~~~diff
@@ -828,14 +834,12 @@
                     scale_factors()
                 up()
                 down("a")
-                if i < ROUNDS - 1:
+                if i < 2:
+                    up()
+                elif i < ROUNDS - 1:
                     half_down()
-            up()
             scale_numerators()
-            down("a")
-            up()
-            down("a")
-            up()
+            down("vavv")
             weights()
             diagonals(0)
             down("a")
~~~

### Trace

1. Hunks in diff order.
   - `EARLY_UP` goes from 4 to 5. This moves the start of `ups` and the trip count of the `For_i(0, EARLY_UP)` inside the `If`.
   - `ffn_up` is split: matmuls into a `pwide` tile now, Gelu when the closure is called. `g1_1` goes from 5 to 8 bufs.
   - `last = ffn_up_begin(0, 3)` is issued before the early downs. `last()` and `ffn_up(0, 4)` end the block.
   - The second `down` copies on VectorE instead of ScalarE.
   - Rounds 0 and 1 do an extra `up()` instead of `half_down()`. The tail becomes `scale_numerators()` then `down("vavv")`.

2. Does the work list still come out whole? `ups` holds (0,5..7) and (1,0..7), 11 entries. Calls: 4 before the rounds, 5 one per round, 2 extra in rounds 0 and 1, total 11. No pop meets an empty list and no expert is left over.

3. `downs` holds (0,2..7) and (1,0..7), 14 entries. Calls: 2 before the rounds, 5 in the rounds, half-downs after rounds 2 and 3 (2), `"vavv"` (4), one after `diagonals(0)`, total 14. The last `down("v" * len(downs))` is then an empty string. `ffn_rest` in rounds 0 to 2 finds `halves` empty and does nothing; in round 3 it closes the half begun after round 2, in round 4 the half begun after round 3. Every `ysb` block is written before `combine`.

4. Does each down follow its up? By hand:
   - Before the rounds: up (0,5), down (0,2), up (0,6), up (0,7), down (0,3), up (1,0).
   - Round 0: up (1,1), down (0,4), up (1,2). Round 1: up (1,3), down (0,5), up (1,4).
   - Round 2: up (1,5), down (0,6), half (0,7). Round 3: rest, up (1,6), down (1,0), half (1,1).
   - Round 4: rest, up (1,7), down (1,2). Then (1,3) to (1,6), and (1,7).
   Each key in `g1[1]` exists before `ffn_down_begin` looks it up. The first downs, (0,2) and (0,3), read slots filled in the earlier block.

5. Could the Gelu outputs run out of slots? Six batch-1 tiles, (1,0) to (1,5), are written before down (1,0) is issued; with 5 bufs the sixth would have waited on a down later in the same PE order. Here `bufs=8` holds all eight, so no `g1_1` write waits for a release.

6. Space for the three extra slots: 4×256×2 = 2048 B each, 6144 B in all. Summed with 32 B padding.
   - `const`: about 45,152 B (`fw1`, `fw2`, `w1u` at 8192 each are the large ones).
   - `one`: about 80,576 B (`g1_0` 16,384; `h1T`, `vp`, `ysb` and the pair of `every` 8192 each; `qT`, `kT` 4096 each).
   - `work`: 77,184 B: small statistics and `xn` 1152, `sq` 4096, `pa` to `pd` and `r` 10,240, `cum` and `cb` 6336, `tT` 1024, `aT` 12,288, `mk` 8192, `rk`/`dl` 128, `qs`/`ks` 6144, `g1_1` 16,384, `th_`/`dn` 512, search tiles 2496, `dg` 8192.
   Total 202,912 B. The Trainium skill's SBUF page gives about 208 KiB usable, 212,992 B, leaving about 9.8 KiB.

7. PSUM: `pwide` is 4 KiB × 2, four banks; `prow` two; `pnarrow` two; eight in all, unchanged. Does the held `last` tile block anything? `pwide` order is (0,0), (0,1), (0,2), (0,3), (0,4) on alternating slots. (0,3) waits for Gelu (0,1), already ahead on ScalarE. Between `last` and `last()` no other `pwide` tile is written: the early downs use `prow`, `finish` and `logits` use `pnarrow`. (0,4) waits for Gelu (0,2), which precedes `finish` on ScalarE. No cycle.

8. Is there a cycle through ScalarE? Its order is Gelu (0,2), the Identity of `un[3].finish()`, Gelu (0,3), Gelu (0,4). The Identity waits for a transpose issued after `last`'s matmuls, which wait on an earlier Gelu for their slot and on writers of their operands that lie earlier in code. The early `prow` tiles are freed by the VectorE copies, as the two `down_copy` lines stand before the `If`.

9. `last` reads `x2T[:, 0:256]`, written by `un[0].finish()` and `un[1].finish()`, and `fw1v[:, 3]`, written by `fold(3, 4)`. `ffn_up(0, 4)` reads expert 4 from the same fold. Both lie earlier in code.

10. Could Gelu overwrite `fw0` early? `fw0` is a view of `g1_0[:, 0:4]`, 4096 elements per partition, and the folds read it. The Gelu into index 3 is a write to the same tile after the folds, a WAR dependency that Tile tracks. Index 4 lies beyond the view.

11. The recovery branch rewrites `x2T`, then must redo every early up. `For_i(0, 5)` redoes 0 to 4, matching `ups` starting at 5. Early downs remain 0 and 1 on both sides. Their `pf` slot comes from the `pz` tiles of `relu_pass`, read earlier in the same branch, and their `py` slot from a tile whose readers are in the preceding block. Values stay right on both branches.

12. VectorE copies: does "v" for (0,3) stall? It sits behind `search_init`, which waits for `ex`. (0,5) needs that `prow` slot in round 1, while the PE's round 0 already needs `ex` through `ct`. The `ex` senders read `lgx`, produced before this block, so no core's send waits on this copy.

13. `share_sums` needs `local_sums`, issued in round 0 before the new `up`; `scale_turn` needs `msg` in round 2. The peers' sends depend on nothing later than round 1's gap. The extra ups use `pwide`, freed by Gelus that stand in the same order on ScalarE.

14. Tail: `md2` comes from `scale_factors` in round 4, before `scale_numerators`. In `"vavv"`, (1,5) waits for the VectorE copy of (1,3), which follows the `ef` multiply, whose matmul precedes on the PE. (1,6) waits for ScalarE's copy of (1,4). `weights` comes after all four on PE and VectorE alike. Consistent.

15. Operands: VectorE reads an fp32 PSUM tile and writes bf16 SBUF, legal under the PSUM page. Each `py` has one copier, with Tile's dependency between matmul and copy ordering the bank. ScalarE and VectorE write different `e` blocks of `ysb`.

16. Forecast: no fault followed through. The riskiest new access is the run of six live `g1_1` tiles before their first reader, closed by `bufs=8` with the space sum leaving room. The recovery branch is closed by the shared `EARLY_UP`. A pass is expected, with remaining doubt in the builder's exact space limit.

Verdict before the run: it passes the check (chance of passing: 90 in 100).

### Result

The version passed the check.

━━━━━━━━━━━━━━━━━━━━━━━━━━━━━━

Task prompt: Each entry is to be written out exactly as it was given.

Your solution:
~~~diff
@@ -828,14 +834,12 @@
                     scale_factors()
                 up()
                 down("a")
-                if i < ROUNDS - 1:
+                if i < 2:
+                    up()
+                elif i < ROUNDS - 1:
                     half_down()
-            up()
             scale_numerators()
-            down("a")
-            up()
-            down("a")
-            up()
+            down("vavv")
             weights()
             diagonals(0)
             down("a")
~~~

### Trace

1. Hunks in diff order.
   - `EARLY_UP` goes from 4 to 5. This moves the start of `ups` and the trip count of the `For_i(0, EARLY_UP)` inside the `If`.
   - `ffn_up` is split: matmuls into a `pwide` tile now, Gelu when the closure is called. `g1_1` goes from 5 to 8 bufs.
   - `last = ffn_up_begin(0, 3)` is issued before the early downs. `last()` and `ffn_up(0, 4)` end the block.
   - The second `down` copies on VectorE instead of ScalarE.
   - Rounds 0 and 1 do an extra `up()` instead of `half_down()`. The tail becomes `scale_numerators()` then `down("vavv")`.

2. Does the work list still come out whole? `ups` holds (0,5..7) and (1,0..7), 11 entries. Calls: 4 before the rounds, 5 one per round, 2 extra in rounds 0 and 1, total 11. No pop meets an empty list and no expert is left over.

3. `downs` holds (0,2..7) and (1,0..7), 14 entries. Calls: 2 before the rounds, 5 in the rounds, half-downs after rounds 2 and 3 (2), `"vavv"` (4), one after `diagonals(0)`, total 14. The last `down("v" * len(downs))` is then an empty string. `ffn_rest` in rounds 0 to 2 finds `halves` empty and does nothing; in round 3 it closes the half begun after round 2, in round 4 the half begun after round 3. Every `ysb` block is written before `combine`.

4. Does each down follow its up? By hand:
   - Before the rounds: up (0,5), down (0,2), up (0,6), up (0,7), down (0,3), up (1,0).
   - Round 0: up (1,1), down (0,4), up (1,2). Round 1: up (1,3), down (0,5), up (1,4).
   - Round 2: up (1,5), down (0,6), half (0,7). Round 3: rest, up (1,6), down (1,0), half (1,1).
   - Round 4: rest, up (1,7), down (1,2). Then (1,3) to (1,6), and (1,7).
   Each key in `g1[1]` exists before `ffn_down_begin` looks it up. The first downs, (0,2) and (0,3), read slots filled in the earlier block.

5. Could the Gelu outputs run out of slots? Six batch-1 tiles, (1,0) to (1,5), are written before down (1,0) is issued; with 5 bufs the sixth would have waited on a down later in the same PE order. Here `bufs=8` holds all eight, so no `g1_1` write waits for a release.

6. Space for the three extra slots: 4×256×2 = 2048 B each, 6144 B in all. Summed with 32 B padding.
   - `const`: about 45,152 B (`fw1`, `fw2`, `w1u` at 8192 each are the large ones).
   - `one`: about 80,576 B (`g1_0` 16,384; `h1T`, `vp`, `ysb` and the pair of `every` 8192 each; `qT`, `kT` 4096 each).
   - `work`: 77,184 B: small statistics and `xn` 1152, `sq` 4096, `pa` to `pd` and `r` 10,240, `cum` and `cb` 6336, `tT` 1024, `aT` 12,288, `mk` 8192, `rk`/`dl` 128, `qs`/`ks` 6144, `g1_1` 16,384, `th_`/`dn` 512, search tiles 2496, `dg` 8192.
   Total 202,912 B. The Trainium skill's SBUF page gives about 208 KiB usable, 212,992 B, leaving about 9.8 KiB.

7. PSUM: `pwide` is 4 KiB × 2, four banks; `prow` two; `pnarrow` two; eight in all, unchanged. Does the held `last` tile block anything? `pwide` order is (0,0), (0,1), (0,2), (0,3), (0,4) on alternating slots. (0,3) waits for Gelu (0,1), already ahead on ScalarE. Between `last` and `last()` no other `pwide` tile is written: the early downs use `prow`, `finish` and `logits` use `pnarrow`. (0,4) waits for Gelu (0,2), which precedes `finish` on ScalarE. No cycle.

8. Is there a cycle through ScalarE? Its order is Gelu (0,2), the Identity of `un[3].finish()`, Gelu (0,3), Gelu (0,4). The Identity waits for a transpose issued after `last`'s matmuls, which wait on an earlier Gelu for their slot and on writers of their operands that lie earlier in code. The early `prow` tiles are freed by the VectorE copies, as the two `down_copy` lines stand before the `If`.

9. `last` reads `x2T[:, 0:256]`, written by `un[0].finish()` and `un[1].finish()`, and `fw1v[:, 3]`, written by `fold(3, 4)`. `ffn_up(0, 4)` reads expert 4 from the same fold. Both lie earlier in code.

10. Could Gelu overwrite `fw0` early? `fw0` is a view of `g1_0[:, 0:4]`, 4096 elements per partition, and the folds read it. The Gelu into index 3 is a write to the same tile after the folds, a WAR dependency that Tile tracks. Index 4 lies beyond the view.

11. The recovery branch rewrites `x2T`, then must redo every early up. `For_i(0, 5)` redoes 0 to 4, matching `ups` starting at 5. Early downs remain 0 and 1 on both sides. Their `pf` slot comes from the `pz` tiles of `relu_pass`, read earlier in the same branch, and their `py` slot from a tile whose readers are in the preceding block. Values stay right on both branches.

12. VectorE copies: does "v" for (0,3) stall? It sits behind `search_init`, which waits for `ex`. (0,5) needs that `prow` slot in round 1, while the PE's round 0 already needs `ex` through `ct`. The `ex` senders read `lgx`, produced before this block, so no core's send waits on this copy.

13. `share_sums` needs `local_sums`, issued in round 0 before the new `up`; `scale_turn` needs `msg` in round 2. The peers' sends depend on nothing later than round 1's gap. The extra ups use `pwide`, freed by Gelus that stand in the same order on ScalarE.

14. Tail: `md2` comes from `scale_factors` in round 4, before `scale_numerators`. In `"vavv"`, (1,5) waits for the VectorE copy of (1,3), which follows the `ef` multiply, whose matmul precedes on the PE. (1,6) waits for ScalarE's copy of (1,4). `weights` comes after all four on PE and VectorE alike. Consistent.

15. Operands: VectorE reads an fp32 PSUM tile and writes bf16 SBUF, legal under the PSUM page. Each `py` has one copier, with Tile's dependency between matmul and copy ordering the bank. ScalarE and VectorE write different `e` blocks of `ysb`.

16. Forecast: no fault followed through. The riskiest new access is the run of six live `g1_1` tiles before their first reader, closed by `bufs=8` with the space sum leaving room. The recovery branch is closed by the shared `EARLY_UP`. A pass is expected, with remaining doubt in the builder's exact space limit.

Verdict before the run: it passes the check (chance of passing: 90 in 100).

### Result

The version passed the check.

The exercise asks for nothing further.